Once the trader has incurred loss in previous trades, he thinks to cover that loss up and enters the market again thinking that he would cover it up easily. But unfortunately, he keeps on losing more as the positions entered were based on emotions rather than rationale. This really brings his confidence level down and his fear increases due to which he often fails to enter in the market when the direction is clear. So opportunity cost doesn’t let his account grow.
Trading styles differ among traders, depending on their time feasibility and ease with which they can trade. However, most traders prefer trading in the European or U.S session as the market usually does not have choppiness in it and has 80% probability to move in one single direction.
The fundamentals including the speech or conferences by the policymakers have been reflecting a deep impact on the market, so it is highly recommended for the traders to close their positions before such events as the technical points normally fail because of high volatility. Plus, don’t forget to close your trades on Friday before the market closes for weekend because you never know what news or decisions might come up by the policymakers on weekend, due to which the market may open in huge gaps.

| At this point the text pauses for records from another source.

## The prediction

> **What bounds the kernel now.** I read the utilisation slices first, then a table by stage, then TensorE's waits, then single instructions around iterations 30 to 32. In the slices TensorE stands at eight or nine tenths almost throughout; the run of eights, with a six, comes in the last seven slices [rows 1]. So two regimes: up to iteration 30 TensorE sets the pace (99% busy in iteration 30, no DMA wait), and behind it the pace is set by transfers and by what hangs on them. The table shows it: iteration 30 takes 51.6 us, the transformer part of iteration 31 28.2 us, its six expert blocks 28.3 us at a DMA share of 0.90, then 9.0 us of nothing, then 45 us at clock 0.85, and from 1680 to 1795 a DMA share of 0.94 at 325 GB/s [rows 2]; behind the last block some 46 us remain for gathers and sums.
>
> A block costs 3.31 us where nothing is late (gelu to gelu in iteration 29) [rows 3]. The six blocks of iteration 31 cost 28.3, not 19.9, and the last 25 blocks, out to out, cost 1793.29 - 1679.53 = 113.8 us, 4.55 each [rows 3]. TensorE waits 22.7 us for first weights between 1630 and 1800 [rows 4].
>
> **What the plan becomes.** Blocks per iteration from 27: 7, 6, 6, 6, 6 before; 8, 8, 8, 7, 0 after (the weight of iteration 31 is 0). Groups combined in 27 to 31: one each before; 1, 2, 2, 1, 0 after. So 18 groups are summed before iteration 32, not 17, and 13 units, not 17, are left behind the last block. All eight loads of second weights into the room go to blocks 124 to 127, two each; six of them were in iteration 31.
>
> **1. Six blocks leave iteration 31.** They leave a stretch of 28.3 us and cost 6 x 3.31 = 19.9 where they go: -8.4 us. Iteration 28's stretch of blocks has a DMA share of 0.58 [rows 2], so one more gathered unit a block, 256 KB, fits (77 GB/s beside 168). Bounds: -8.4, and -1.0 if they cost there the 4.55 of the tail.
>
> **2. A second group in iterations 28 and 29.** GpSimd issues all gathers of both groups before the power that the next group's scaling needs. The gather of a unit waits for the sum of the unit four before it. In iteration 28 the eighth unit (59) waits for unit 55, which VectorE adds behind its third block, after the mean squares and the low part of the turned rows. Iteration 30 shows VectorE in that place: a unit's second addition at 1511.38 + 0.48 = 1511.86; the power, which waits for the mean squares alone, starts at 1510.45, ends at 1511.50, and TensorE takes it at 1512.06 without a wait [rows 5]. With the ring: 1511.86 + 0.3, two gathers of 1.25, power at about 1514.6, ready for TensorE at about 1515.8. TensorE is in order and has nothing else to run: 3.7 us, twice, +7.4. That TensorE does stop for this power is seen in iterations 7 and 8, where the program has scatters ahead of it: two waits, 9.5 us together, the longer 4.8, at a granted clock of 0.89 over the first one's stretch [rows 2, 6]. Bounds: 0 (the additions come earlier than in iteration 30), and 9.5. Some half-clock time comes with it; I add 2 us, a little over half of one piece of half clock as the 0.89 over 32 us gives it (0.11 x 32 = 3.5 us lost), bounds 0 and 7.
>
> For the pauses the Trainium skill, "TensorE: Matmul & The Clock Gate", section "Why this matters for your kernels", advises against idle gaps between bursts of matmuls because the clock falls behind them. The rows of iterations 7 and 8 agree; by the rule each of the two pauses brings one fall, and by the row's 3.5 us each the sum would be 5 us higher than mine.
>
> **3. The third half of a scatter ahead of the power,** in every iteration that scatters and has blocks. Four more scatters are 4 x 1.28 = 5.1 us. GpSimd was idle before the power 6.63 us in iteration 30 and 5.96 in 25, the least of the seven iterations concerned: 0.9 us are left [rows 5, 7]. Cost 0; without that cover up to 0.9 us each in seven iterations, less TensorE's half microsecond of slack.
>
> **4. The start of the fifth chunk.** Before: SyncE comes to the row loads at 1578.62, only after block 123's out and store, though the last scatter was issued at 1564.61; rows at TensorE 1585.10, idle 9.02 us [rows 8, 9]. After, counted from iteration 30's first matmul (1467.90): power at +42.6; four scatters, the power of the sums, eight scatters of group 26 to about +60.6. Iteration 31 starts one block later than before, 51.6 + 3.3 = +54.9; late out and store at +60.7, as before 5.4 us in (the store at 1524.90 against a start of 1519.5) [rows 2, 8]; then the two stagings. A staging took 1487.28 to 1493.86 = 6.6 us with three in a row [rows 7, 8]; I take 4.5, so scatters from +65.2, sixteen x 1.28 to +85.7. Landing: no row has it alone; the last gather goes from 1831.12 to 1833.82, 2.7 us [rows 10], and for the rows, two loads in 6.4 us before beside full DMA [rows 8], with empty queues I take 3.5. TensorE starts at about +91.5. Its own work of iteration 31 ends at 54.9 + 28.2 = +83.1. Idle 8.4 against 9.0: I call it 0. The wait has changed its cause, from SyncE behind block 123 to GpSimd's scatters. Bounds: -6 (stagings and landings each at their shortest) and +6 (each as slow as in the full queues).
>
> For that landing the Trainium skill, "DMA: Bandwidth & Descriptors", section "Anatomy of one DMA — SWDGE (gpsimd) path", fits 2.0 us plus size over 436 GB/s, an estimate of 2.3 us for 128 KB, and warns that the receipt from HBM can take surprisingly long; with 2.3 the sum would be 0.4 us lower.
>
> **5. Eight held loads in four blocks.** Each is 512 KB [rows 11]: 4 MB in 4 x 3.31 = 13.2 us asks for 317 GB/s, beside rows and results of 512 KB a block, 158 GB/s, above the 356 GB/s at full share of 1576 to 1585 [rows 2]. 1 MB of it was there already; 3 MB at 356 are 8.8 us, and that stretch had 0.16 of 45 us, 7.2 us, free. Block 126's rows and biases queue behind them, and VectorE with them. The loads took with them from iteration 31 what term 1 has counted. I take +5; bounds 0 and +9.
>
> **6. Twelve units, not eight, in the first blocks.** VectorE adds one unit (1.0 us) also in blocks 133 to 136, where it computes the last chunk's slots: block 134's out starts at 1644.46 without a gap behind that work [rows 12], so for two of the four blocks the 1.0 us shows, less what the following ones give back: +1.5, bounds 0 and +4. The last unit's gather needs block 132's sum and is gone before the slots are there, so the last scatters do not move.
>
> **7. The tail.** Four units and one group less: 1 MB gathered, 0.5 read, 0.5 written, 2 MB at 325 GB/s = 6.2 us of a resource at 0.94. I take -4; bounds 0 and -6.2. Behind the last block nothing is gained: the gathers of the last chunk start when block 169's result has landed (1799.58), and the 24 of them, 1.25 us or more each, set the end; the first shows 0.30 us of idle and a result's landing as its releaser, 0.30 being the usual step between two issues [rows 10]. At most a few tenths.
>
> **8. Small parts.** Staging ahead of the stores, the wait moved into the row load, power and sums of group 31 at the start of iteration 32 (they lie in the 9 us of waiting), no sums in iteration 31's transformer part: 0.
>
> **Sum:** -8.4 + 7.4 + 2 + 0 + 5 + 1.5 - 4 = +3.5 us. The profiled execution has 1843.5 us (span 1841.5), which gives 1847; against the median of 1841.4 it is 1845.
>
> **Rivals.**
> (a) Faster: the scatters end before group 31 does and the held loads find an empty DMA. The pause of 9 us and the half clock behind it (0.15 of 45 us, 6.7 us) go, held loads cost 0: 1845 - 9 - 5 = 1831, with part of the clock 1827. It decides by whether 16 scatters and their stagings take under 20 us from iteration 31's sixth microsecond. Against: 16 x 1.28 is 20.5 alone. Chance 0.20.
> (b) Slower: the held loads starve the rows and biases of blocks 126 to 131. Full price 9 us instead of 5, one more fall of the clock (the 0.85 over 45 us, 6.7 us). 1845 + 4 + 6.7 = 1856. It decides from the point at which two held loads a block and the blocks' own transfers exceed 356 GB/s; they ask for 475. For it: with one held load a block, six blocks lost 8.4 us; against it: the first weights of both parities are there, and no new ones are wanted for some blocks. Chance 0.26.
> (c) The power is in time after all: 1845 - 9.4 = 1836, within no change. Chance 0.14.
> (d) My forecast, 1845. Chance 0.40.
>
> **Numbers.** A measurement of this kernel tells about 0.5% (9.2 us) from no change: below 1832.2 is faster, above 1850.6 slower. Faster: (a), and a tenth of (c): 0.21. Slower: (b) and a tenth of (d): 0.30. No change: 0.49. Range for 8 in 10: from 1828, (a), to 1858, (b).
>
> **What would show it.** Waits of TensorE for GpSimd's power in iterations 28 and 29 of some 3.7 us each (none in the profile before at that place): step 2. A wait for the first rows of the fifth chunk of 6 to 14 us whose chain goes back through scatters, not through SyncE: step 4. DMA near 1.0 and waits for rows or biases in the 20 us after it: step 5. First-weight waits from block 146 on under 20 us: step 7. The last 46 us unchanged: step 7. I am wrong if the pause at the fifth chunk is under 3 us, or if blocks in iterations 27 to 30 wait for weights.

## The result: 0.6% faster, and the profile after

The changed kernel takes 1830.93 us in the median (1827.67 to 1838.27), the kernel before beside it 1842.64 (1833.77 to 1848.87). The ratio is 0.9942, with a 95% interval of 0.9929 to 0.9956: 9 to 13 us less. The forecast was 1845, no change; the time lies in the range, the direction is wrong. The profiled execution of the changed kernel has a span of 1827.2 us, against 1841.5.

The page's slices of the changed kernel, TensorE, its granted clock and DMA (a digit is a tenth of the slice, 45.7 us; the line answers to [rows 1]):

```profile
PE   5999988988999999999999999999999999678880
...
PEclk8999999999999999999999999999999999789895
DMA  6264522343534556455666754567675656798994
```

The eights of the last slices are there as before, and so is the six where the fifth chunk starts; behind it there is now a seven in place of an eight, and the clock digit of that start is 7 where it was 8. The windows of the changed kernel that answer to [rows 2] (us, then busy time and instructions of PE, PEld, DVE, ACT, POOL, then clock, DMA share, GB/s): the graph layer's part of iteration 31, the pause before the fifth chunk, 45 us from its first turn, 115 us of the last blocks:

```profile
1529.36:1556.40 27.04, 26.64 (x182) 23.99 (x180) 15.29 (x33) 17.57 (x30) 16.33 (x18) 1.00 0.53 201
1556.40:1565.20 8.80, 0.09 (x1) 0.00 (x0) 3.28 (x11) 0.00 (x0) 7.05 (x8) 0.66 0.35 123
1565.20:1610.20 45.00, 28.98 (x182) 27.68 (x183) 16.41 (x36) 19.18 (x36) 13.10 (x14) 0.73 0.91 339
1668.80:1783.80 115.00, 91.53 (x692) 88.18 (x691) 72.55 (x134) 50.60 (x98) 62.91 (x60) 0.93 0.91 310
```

Breakouts occur both in the bearish and as well as in the bullish trend, but that doesn’t mean you try to make the most out of the market and enter the market ‘against’ the trend to get each and every pip in your favor. Always follow the trend; for instance in a bullish market when you see a bearish breakout, selling is not a good idea rather you should buy more on the dips. The same is true for the bearish trend, where selling on bounces may optimize your profits too.
To identify the trend, follow the 200 EMA on daily, four-hour, and one-hour chart where the price moving above the EMA line represents a bullish trend, whereas price movement falling below that line means the trend is bearish.
Once you are done with identifying the trend and breakout, do not enter with a huge lot at that very same price, instead enter small lots repeatedly if the price is moving in your favorable direction. This decreases the risk to a great extent and makes sure that you are getting profits on each trade you enter one after the other. For instance, if you went long on EUR/USD, enter you buy positions after every 5 to 10 pips gap from the initial one, if the price is continuously moving upwards.
If you are new to trading, playing it safe is what you need to focus on along with building up your confidence and balance because once it’s lost at the beginning then you might end up quitting forex trading as it may seem to you as a futile thing.